Thanks for your reply.

  1. And yes, i use root user during the whole process.
  2. I try with some small model(resnet50,yolov5s,yolov5m), no error happens. Trt engine can be exported correctly.
  3. But with unet, yolov5l, yolov5x, The same model same command, but fail with Orin NX(xavier nx success).
  4. It cost different memory to transform the trt engine with orin nx and xavier nx, i'm not sure if it is the reason.

memory cost max when using Orin NX: 09-26-2023 18:27:47 RAM 5902/7337MB (lfb 5x4MB) SWAP 3/7764MB (cached 0MB) memory cost max when using Xavier NX: 09-26-2023 10:45:28 RAM 5156/6857MB (lfb 66x1MB) SWAP 45/3428MB (cached 0MB)

zerollzeng commented 1 year ago

Turn on the TRT verbose log, I think we can know more detailed reason why it fails.

ttyio commented 12 months ago

closing since no activity for more than 3 weeks, pls reopen if you still have question, thanks!

LINTAO5835 commented 12 months ago

Did you finally solve it? I had the same situation!

[2023/09/26-18:37:20] [W] [TRT] 战术设备请求:4226MB 可用:2658MB。设备内存不足,无法使用策略。

这是一个警告,所以应该是好的。这只是意味着设备内存不足以满足这种策略。TensorRT 将使用其他策略。
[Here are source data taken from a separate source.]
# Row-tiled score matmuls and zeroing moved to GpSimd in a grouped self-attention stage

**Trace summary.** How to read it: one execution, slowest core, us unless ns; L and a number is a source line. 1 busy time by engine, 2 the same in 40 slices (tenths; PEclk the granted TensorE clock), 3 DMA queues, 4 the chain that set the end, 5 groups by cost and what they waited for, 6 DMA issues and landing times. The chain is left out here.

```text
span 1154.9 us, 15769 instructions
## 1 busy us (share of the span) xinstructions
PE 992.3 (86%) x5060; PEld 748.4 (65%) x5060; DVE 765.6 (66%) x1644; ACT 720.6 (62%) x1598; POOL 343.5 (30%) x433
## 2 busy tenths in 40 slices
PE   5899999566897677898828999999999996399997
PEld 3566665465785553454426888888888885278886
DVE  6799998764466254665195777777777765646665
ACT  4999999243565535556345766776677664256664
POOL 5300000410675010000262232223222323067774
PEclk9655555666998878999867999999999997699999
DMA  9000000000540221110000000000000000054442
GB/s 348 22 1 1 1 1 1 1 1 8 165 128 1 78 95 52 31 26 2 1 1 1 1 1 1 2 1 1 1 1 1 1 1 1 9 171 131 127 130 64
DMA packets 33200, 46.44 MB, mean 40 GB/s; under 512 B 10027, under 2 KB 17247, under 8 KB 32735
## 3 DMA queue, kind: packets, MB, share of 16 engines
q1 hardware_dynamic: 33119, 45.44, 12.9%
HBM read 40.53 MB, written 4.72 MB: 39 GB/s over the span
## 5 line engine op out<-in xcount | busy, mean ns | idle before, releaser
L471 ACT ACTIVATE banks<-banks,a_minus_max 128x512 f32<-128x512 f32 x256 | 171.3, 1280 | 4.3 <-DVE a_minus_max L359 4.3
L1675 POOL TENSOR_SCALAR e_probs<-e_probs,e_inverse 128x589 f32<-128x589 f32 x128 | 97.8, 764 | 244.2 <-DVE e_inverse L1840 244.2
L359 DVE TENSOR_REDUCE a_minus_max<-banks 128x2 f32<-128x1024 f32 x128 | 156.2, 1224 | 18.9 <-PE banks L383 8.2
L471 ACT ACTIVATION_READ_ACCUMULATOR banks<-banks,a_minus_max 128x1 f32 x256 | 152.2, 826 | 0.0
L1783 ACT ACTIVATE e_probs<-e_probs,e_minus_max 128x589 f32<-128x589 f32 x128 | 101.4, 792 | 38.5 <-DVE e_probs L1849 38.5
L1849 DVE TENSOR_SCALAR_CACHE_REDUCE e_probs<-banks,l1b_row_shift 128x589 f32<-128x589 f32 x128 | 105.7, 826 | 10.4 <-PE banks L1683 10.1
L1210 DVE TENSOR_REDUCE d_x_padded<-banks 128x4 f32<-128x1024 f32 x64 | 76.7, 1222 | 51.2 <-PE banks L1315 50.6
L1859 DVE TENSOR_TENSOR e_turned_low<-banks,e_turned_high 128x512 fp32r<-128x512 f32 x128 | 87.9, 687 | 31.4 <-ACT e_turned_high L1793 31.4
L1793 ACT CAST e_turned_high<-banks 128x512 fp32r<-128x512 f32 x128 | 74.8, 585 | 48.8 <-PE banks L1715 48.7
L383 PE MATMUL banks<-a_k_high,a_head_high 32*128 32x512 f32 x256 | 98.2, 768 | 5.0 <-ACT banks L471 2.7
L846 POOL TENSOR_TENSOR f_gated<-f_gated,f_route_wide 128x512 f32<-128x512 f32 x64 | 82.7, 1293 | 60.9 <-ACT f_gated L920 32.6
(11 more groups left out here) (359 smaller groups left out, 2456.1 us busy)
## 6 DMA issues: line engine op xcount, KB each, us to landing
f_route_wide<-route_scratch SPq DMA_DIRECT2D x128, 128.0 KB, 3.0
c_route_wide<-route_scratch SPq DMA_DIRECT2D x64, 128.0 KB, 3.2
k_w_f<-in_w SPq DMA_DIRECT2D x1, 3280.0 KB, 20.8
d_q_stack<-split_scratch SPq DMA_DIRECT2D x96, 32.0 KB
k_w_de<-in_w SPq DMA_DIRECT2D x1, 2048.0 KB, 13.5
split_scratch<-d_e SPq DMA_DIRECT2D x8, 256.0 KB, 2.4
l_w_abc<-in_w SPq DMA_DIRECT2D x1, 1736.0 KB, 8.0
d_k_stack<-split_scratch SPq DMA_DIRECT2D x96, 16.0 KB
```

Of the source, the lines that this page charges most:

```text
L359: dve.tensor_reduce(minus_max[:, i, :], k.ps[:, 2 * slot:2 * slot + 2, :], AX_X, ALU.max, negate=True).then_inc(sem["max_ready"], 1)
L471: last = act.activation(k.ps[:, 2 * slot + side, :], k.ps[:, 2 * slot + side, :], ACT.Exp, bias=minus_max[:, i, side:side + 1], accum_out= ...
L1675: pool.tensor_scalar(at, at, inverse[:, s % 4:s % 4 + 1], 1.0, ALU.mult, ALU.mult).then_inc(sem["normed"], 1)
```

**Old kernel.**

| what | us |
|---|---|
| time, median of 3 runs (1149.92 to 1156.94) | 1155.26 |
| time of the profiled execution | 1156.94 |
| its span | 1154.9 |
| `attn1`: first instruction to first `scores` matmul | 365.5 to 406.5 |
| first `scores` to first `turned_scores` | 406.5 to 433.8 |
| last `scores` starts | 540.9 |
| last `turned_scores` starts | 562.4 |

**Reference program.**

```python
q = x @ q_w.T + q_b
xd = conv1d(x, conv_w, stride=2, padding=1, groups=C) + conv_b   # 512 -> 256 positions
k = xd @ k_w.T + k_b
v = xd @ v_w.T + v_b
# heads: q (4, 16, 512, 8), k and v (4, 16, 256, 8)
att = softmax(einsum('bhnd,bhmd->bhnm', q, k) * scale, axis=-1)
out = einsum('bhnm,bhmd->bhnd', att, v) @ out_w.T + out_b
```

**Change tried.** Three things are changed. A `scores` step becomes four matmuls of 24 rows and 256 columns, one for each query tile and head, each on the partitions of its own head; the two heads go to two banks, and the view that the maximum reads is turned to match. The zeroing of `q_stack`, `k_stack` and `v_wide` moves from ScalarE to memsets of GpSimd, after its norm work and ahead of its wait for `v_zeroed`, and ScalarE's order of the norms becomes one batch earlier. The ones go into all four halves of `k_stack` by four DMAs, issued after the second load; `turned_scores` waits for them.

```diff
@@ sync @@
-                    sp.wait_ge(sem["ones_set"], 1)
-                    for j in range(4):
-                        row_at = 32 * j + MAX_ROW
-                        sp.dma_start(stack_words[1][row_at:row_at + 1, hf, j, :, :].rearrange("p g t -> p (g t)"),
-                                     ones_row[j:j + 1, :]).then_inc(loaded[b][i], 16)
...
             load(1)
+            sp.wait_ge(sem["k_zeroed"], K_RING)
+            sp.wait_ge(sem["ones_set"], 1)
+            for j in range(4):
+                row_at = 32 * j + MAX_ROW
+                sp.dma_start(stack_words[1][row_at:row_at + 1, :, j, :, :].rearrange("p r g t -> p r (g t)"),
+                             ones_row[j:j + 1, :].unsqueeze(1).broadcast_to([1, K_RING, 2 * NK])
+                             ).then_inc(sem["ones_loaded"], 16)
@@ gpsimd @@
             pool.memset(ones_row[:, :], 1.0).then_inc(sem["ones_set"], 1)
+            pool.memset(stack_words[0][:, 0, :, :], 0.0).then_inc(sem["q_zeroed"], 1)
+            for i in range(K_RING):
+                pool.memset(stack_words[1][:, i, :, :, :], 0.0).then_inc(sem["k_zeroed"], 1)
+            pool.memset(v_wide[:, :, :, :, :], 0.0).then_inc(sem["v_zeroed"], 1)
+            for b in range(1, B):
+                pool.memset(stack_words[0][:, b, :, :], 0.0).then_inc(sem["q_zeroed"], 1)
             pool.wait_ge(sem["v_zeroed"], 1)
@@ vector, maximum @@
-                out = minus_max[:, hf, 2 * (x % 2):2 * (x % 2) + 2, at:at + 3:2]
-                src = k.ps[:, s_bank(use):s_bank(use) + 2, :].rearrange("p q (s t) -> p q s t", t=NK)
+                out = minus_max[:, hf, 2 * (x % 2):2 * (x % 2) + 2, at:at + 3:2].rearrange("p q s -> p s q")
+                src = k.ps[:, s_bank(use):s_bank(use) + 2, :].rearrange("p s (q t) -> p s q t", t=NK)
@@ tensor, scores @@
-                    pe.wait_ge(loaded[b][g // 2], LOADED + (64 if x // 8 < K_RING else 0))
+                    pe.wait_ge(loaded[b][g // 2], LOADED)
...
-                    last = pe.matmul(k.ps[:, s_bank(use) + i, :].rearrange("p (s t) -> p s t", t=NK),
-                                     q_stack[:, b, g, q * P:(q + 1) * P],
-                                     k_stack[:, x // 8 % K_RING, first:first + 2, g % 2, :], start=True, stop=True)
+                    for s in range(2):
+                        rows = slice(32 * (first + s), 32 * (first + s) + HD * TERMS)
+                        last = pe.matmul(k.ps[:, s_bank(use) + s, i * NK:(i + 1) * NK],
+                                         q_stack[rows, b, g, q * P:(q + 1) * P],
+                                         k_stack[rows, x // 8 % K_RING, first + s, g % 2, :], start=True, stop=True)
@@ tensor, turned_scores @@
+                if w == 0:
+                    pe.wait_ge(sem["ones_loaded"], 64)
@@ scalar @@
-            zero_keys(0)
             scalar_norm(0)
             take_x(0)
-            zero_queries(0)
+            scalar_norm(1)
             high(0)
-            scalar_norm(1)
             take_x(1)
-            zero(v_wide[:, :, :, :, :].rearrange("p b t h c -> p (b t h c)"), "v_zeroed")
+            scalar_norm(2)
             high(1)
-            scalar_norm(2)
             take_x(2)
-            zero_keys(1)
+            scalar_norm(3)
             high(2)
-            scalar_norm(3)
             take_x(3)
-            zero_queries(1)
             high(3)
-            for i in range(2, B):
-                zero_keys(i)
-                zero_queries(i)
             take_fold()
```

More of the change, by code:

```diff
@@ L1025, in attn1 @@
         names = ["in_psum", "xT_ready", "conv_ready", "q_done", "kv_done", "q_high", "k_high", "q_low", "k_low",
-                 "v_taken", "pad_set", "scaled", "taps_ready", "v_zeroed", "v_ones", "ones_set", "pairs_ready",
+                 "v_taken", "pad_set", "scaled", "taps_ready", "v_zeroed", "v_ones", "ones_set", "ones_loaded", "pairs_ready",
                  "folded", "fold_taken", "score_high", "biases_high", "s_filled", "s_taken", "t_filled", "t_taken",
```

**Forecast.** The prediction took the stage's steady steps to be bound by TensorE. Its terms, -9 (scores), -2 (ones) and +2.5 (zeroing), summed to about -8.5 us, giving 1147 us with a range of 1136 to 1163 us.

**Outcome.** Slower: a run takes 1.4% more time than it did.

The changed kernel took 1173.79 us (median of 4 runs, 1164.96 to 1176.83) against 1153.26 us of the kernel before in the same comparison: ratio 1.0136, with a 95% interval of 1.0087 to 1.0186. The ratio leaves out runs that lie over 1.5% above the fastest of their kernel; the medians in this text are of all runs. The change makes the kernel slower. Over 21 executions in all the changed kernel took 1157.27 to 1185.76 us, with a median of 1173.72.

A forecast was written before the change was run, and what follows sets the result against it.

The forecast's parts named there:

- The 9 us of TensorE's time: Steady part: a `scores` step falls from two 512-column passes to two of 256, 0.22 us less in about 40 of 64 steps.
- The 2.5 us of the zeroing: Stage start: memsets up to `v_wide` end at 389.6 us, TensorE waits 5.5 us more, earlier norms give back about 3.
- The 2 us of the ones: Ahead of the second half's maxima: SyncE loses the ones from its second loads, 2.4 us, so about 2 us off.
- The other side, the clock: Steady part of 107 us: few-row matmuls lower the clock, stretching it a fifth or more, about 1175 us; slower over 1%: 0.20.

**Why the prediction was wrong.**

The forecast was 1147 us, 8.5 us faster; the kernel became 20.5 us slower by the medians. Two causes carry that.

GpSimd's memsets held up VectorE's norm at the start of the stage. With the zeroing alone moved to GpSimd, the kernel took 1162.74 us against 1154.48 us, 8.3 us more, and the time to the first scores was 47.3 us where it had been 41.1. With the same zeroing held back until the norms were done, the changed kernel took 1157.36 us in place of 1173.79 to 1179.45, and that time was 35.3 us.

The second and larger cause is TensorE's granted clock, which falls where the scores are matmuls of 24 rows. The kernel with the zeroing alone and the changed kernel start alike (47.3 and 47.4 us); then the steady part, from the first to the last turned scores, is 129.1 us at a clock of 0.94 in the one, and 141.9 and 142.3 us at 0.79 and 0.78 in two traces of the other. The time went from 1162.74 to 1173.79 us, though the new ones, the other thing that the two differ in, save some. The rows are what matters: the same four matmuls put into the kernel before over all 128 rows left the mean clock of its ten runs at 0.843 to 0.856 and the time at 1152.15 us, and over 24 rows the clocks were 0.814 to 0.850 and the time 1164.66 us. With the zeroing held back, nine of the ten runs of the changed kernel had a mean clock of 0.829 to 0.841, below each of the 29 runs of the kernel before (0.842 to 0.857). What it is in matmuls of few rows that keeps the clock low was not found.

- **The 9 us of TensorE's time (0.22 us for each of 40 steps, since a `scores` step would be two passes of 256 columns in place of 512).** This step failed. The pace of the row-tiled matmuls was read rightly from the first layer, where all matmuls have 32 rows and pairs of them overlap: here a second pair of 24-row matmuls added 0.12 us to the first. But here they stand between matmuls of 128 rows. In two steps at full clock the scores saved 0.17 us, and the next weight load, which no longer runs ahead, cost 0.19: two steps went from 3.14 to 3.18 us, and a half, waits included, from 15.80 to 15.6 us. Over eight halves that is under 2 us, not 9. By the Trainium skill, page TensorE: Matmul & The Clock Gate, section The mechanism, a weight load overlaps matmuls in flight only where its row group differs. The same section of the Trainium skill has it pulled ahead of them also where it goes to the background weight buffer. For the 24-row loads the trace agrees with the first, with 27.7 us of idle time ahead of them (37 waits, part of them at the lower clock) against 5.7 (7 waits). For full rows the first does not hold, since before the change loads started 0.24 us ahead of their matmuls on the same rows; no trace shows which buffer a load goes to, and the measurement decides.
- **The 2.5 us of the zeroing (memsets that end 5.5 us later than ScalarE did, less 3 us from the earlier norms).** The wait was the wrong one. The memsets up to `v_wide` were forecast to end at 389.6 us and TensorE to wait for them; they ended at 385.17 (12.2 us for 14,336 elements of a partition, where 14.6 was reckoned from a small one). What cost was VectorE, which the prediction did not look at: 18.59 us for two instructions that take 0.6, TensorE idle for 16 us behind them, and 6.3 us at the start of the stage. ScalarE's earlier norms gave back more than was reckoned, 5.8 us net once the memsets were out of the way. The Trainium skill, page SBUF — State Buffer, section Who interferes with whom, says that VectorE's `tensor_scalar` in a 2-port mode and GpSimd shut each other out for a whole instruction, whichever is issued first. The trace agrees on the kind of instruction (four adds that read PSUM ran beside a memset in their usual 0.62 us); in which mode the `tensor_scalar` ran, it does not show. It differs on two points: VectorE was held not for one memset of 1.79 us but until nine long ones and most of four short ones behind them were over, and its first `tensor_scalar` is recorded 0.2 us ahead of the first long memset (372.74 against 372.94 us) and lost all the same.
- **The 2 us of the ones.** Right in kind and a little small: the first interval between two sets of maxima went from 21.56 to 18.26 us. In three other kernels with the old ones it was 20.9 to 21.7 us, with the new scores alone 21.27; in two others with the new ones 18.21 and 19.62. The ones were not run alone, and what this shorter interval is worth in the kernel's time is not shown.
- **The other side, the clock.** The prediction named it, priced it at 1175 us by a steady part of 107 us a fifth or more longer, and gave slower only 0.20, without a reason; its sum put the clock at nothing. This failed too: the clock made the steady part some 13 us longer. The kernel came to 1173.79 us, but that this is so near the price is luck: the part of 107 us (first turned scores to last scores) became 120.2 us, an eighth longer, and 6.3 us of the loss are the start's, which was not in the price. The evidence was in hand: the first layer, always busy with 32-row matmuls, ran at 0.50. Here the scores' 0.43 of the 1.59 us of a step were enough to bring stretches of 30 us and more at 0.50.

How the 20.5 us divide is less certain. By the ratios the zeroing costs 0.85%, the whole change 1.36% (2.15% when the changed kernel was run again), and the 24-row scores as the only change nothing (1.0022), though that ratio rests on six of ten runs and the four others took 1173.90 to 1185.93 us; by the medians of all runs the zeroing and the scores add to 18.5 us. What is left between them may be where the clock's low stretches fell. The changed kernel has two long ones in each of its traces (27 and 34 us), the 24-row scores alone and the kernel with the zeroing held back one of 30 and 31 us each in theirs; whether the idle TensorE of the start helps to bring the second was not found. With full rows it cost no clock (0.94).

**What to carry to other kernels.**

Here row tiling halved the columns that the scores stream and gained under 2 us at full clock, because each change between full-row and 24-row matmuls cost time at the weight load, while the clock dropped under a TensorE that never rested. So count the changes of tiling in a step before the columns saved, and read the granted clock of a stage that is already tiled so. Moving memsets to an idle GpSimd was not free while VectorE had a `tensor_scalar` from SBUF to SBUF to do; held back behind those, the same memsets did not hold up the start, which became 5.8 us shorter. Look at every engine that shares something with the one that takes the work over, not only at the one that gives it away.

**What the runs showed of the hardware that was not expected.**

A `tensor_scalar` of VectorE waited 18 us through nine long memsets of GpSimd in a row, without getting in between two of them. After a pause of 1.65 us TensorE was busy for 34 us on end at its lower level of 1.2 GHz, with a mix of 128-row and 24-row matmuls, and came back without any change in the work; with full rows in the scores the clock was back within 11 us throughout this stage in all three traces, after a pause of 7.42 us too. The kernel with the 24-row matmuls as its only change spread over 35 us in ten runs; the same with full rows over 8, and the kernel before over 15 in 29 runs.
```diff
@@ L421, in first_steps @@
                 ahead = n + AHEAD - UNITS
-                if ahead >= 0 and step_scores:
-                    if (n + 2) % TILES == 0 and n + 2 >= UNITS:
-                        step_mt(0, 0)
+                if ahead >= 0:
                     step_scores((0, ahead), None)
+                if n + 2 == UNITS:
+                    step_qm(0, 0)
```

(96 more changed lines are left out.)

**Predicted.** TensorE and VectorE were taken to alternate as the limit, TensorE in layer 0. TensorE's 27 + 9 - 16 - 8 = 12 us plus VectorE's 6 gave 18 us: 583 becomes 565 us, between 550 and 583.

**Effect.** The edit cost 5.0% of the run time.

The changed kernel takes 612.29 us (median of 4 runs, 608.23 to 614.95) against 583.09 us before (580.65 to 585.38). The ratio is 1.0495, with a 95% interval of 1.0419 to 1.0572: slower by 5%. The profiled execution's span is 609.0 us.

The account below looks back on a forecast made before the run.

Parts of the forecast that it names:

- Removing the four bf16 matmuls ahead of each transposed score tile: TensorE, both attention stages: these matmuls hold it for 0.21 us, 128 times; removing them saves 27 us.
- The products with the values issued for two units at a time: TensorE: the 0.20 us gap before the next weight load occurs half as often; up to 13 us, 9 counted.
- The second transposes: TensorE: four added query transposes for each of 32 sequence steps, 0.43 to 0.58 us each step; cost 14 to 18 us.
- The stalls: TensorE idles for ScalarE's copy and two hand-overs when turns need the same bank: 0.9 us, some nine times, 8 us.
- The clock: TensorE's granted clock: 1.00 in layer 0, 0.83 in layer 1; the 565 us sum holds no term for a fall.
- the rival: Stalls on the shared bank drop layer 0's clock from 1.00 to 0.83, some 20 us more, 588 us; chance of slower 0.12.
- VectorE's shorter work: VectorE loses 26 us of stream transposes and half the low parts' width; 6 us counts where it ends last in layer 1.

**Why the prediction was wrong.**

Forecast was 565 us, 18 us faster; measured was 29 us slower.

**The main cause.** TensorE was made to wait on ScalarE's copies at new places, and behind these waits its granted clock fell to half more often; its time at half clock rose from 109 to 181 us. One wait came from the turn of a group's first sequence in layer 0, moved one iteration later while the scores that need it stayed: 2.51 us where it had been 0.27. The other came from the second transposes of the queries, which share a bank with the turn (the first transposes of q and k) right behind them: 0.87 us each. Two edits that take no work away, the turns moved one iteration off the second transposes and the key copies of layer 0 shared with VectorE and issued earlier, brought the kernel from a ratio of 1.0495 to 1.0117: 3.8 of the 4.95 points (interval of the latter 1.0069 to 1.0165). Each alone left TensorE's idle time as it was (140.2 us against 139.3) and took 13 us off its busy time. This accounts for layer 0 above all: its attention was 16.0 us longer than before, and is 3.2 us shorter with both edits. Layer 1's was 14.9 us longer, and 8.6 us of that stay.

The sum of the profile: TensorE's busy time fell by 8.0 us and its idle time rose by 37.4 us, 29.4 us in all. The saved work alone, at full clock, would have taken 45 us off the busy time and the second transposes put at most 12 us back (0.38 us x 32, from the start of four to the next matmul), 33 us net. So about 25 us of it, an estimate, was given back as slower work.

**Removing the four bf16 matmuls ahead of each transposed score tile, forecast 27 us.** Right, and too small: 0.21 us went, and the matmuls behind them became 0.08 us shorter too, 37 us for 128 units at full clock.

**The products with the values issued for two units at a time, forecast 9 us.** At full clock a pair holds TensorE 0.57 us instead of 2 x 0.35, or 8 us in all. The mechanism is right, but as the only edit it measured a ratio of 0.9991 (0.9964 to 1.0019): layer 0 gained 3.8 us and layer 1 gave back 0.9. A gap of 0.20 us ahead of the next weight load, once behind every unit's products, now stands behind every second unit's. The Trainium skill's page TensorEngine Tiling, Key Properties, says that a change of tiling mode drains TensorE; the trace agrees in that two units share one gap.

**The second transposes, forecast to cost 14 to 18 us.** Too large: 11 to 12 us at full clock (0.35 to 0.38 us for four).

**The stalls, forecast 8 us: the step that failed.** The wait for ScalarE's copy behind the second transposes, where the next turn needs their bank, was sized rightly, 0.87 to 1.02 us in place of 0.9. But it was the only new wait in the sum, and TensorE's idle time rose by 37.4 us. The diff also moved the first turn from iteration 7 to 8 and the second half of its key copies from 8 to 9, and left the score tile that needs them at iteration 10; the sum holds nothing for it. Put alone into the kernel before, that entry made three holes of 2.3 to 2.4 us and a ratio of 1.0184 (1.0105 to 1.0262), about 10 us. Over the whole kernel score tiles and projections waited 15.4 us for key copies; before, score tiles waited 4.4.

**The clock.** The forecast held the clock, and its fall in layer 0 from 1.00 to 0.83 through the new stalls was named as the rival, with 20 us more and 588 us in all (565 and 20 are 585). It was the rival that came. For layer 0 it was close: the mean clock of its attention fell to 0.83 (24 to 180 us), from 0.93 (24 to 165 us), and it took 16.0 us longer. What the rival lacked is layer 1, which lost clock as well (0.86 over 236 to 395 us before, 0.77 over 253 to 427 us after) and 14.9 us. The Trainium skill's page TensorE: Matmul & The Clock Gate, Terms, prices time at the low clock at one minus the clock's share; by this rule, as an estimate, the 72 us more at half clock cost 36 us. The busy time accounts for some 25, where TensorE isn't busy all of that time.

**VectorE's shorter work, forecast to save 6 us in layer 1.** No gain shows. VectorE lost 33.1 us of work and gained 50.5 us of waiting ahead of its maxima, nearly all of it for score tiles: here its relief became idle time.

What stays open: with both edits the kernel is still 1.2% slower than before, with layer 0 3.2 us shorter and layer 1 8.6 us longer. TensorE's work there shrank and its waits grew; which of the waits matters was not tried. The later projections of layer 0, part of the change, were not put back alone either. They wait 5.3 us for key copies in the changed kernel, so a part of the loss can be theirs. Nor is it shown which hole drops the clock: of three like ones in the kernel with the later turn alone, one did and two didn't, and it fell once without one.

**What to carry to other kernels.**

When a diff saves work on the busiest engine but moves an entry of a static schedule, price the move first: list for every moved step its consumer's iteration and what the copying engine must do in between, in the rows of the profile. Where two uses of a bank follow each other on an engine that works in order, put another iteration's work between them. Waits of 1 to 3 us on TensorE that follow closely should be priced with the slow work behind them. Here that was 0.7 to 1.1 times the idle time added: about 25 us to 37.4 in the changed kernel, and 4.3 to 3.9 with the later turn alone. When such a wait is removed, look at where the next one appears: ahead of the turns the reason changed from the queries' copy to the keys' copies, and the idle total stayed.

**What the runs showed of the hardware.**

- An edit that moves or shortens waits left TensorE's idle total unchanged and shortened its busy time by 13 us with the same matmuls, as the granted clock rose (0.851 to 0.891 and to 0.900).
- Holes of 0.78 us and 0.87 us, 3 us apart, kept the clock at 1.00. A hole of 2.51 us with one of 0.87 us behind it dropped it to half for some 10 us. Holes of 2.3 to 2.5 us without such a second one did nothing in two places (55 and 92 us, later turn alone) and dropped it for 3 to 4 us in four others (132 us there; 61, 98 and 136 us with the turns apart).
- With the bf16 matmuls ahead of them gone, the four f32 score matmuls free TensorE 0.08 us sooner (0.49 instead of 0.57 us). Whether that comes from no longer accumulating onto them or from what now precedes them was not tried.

[2023/09/26-18:39:53] [E] 将引擎保存到文件失败。

这就是它失败的原因,你有目录的写入权限吗?

感谢您的回复。

  1. 是的,我在整个过程中都使用 root 用户。
  2. 我尝试使用一些小模型(resnet50,yolov5s,yolov5m),没有发生错误。Trt 引擎可以正确导出。
  3. 但是使用 unet、yolov5l、yolov5x、相同的模型相同的命令,但使用 Orin NX 失败(xavier nx 成功)。
  4. 使用 orin nx 和 xavier nx 转换 trt 引擎需要不同的内存,我不确定这是否是原因。

使用 Orin NX 时内存成本最大:09-26-2023 18:27:47 内存 5902/7337MB (lfb 5x4MB) 交换 3/7764MB(缓存 0MB) 使用 Xavier NX 时内存成本最大:09-26-2023 10:45:28 内存 5156/6857MB (lfb 66x1MB) 交换 45/3428MB(缓存 0MB)

CZG0712 commented 3 months ago

@shanchenjie I also encountered the same error, may I ask you to solve it?